§ **Work task**: Copy each line from the listing below where the word "there" shows up.

§ **Input**:

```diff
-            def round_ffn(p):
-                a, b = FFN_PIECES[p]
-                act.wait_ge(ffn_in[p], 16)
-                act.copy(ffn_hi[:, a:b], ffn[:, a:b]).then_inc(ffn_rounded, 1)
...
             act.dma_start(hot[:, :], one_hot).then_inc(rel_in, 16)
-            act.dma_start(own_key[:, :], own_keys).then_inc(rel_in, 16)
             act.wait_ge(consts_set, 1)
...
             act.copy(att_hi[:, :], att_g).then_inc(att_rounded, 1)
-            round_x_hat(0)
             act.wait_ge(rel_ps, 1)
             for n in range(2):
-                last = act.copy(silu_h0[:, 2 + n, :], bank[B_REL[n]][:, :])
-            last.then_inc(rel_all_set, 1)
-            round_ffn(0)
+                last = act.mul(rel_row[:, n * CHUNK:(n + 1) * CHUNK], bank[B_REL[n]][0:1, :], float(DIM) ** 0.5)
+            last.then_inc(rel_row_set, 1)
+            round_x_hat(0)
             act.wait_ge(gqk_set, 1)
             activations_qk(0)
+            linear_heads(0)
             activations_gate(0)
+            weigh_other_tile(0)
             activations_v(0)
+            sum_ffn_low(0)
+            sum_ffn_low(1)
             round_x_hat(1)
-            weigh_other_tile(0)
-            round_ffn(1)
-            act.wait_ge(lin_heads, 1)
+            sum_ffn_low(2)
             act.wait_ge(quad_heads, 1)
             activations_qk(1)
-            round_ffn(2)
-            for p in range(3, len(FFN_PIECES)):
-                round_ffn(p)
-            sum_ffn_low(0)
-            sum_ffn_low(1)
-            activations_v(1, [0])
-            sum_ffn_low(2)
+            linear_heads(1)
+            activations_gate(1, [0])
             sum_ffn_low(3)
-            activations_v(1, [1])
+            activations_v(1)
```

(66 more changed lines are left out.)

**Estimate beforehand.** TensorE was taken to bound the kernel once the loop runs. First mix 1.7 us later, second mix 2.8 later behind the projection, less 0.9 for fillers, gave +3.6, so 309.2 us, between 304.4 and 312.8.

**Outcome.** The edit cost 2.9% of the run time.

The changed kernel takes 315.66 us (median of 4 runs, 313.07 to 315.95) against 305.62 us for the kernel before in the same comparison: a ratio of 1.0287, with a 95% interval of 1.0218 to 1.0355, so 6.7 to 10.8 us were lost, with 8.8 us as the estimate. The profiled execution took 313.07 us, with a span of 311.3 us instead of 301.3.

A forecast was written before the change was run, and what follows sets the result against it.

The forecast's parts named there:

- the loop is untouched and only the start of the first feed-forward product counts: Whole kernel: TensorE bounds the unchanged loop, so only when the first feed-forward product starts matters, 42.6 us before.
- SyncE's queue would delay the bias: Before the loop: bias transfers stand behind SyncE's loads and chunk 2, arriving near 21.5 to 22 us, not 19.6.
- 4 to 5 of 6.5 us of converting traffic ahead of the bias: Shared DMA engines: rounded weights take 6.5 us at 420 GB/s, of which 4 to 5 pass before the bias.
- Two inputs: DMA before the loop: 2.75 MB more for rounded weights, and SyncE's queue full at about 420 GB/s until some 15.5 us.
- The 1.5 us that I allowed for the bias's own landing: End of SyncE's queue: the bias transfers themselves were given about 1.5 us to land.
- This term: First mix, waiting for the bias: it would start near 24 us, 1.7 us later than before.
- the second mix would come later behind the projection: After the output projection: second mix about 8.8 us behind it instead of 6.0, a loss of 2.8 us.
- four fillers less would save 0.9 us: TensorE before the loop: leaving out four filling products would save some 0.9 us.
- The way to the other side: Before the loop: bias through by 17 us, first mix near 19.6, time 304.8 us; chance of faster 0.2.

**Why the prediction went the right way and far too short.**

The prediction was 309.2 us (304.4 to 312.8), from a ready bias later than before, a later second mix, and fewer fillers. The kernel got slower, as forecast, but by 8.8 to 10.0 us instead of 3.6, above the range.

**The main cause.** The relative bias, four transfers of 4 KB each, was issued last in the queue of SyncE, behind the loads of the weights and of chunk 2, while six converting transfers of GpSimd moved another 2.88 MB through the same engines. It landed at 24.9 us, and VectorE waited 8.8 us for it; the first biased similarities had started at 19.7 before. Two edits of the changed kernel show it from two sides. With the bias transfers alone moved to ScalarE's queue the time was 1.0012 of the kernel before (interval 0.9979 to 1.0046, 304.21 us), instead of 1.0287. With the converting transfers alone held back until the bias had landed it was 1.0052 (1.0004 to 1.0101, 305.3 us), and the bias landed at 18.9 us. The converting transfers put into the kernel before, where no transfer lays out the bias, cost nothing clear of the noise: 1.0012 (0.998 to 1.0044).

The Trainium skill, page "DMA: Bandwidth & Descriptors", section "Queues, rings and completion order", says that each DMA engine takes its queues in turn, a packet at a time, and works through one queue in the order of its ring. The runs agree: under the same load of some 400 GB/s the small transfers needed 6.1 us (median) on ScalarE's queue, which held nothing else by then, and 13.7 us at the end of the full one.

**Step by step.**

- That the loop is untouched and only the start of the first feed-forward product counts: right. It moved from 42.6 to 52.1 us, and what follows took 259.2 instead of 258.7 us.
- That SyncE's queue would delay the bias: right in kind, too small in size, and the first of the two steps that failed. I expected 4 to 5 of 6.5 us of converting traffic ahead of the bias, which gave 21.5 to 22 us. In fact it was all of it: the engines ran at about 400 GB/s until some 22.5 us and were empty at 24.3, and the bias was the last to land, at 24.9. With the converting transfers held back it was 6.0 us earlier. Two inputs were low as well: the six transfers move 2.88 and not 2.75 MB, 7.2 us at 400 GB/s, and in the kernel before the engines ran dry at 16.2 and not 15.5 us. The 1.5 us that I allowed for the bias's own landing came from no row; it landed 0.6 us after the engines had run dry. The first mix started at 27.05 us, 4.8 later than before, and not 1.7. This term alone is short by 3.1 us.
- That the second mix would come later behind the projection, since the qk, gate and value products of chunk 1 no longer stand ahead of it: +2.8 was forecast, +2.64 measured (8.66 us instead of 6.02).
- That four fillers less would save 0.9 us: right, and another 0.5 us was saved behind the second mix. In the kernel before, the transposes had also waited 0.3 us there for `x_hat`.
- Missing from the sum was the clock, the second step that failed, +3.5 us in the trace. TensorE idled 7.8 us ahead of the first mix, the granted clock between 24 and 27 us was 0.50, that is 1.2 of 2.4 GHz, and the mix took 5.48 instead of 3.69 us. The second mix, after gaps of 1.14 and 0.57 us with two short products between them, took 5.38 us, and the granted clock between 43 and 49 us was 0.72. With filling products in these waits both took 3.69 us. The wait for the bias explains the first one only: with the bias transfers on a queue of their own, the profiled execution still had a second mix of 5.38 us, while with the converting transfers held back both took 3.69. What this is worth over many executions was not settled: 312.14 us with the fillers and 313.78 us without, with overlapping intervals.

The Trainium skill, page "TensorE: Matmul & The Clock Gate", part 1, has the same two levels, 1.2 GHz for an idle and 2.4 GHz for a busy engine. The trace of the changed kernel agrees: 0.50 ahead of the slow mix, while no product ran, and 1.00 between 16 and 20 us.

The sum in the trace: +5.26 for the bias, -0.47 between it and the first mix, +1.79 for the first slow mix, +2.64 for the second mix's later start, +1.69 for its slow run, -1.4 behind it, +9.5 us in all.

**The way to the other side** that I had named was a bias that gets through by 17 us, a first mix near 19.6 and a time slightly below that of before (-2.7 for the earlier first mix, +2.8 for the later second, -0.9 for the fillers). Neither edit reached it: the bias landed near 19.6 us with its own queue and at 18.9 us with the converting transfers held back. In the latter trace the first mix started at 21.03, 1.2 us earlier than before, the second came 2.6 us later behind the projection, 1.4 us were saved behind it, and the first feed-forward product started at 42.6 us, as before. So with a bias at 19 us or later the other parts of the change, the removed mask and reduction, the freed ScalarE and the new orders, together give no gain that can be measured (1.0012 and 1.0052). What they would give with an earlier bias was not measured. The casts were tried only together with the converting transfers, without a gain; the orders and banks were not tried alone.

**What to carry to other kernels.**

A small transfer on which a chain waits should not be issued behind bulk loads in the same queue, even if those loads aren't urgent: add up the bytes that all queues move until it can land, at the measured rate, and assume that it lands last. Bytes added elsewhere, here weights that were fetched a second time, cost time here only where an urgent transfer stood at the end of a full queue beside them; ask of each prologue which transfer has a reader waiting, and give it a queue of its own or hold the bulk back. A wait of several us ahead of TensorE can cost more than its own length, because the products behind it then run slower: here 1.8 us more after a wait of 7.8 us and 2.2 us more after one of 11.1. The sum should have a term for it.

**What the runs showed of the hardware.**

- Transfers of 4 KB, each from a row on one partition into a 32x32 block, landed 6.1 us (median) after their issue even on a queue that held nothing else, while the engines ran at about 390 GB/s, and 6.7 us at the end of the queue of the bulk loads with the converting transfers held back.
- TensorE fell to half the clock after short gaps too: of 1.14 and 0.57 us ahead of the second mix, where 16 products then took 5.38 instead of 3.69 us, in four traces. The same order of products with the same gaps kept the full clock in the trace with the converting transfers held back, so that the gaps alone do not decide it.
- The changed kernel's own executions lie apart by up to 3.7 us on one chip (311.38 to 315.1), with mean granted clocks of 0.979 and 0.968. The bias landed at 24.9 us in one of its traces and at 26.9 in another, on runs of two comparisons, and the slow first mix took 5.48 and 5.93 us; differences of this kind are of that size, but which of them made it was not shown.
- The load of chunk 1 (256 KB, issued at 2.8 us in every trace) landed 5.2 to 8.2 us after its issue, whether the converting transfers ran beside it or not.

§ **Exercise answer**:
The forecast's parts named there:
- That four fillers less would save 0.9 us: right, and another 0.5 us was saved behind the second mix. In the kernel before, the transposes had also waited 0.3 us there for `x_hat`.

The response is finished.